We don’t judge anyone for anything.
Maxim #42
“Be compassionate, as your Father is compassionate. Do not judge, and you will not be judged. Do not condemn, and you will not be condemned. Pardon, and you shall be pardoned. Give, and it shall be given to you. Good measure, pressed down, shaken together, running over, will they pour into the fold of your garment. For the measure you measure with will be measured back to you.” (Luke 6:36-38)
Every Christian knows Christ’s teaching when it comes to judging others. We are called to the high standard of forgiving as the Father forgives, while leaving the judgment to Him. This is a difficult task to accomplish. Many times I struggle with this, as not judging another doesn’t mean condoning sinful actions. Perhaps a good example is the recent shooting in Colorado. Christians should speak out loudly against crimes of violence, but it is not our place to judge the man who committed this crime. Our job is to pray for those who mourn the loss of loved ones and to do what we can to support them. We should also pray that whatever has been broken in James Holmes will through God’s grace once again be made whole so that he may repent for what he has done.
Whenever there is a shooting like the recent one in Colorado, it brings back memories of the morning June 10, 2002. That morning I received a call from Bill Reed, whose son is a monk of Conception Abbey in Missouri. Bill shared his distress at the news that a gunman was reported to have entered the monastery and shots had been fired. Later in the day, following hours of anxious waiting, we learned that Bill’s son was safe, but that Br. Damian Larson and Fr. Philip Schuster were dead and that Fr. Kenneth Reichert and Fr. Norbert Schappler had been injured in the shooting. Lloyd Jeffress, the man responsible for the shootings, had also taken his own life.

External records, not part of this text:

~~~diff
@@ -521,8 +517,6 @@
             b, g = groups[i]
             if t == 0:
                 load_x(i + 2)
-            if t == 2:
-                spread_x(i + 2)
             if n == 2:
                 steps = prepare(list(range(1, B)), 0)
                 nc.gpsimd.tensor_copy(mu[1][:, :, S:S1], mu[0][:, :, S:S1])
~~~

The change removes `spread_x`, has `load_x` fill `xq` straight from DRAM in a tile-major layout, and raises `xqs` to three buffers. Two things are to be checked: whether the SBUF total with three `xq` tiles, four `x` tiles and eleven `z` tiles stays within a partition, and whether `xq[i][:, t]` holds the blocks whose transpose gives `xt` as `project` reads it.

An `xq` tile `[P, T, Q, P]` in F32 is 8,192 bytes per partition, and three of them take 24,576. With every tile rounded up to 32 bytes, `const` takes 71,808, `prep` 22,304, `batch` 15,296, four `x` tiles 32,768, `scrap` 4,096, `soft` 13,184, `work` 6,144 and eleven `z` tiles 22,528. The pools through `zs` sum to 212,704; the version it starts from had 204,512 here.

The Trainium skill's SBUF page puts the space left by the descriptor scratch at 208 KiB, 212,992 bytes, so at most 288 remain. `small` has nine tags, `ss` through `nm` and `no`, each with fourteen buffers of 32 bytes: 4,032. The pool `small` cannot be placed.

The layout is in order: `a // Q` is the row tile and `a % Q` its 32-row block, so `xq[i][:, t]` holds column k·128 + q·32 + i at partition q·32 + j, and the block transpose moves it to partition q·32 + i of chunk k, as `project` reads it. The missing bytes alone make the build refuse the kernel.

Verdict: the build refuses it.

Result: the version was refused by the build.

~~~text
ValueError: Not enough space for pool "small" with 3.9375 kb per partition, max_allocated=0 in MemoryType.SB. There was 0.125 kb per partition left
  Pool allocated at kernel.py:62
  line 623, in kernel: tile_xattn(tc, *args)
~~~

A few days later, I traveled to the Abbey for the funeral, where I experienced a powerful witnesses of forgiveness from the monastic community. To this day I find strength in the words shared by Fr. Albert Bruecken at the wake service for Br. Damian and Fr. Philip.
Monday, two monks were killed. The real tragedy here is not that Fr. Philip and Br. Damian are dead. We all come to the monastery to die, and it begins in the novitiate with humble jobs like cleaning bathrooms. Every act of obedience is a dying to self in service of Christ as seen in the brothers in the monastery and the people who come here. We feel their loss, their seemingly senseless loss. But in the last analysis, that is not the real tragedy, because their lives and their faith in the resurrection prepared them for this moment. No, the real tragedy is that Lloyd Jeffress came here troubled and without peace, and he shot the very people who might have helped him find it.
Was he fighting depression? In Br. Damian, he shot a man who had fought his own battle with depression and was winning. A man who though gruff in appearance was fragile himself and sensitive to others, who could laugh at himself and his foibles, and bring others into that circle of laughter and delight. In sharing his struggles and laughter one could find the beginning of a cure for depression.
Did Mr. Jeffress harbor a grudge against someone or something? Did he need to experience forgiveness and/or reconciliation? In Fr. Philip, he killed someone whom people sought out as a confessor and confidant, one who served as a father figure to many because of his wisdom and compassion which was experienced by many both young and old. That is the tragedy: that the peace of Christ which we have cultivated here for almost 130 years, he did not find, but only brought violence and destruction.
When I say that the real tragedy here is not that Fr. Philip and Br. Damian are dead, I do not mean to minimize the loss that our community has experienced. We have lost two excellent monks, the kind of men one does not replace.
I do not wish to judge Mr. Jeffress – we pray for his soul as well, perhaps above all. But what he did disrupted our peace, invaded our lives, violated our home and left us helpless before the great loss he wreaked. Why this happened, I do not know – God will reveal that in time. But the evil he did must not triumph, must not define our lives henceforth. We need to find a way to forgive, heal, and move on, though right now the pain makes it difficult.
It was clear to me that day that monks of Conception Abbey had been prepared for this tragedy through their life long practice of forgiving each other and their daily struggle to leave the judgment of others to God. They knew how to forgive when it was most difficult. They showed me that forgiveness is something we learn by practicing it every day with those around us.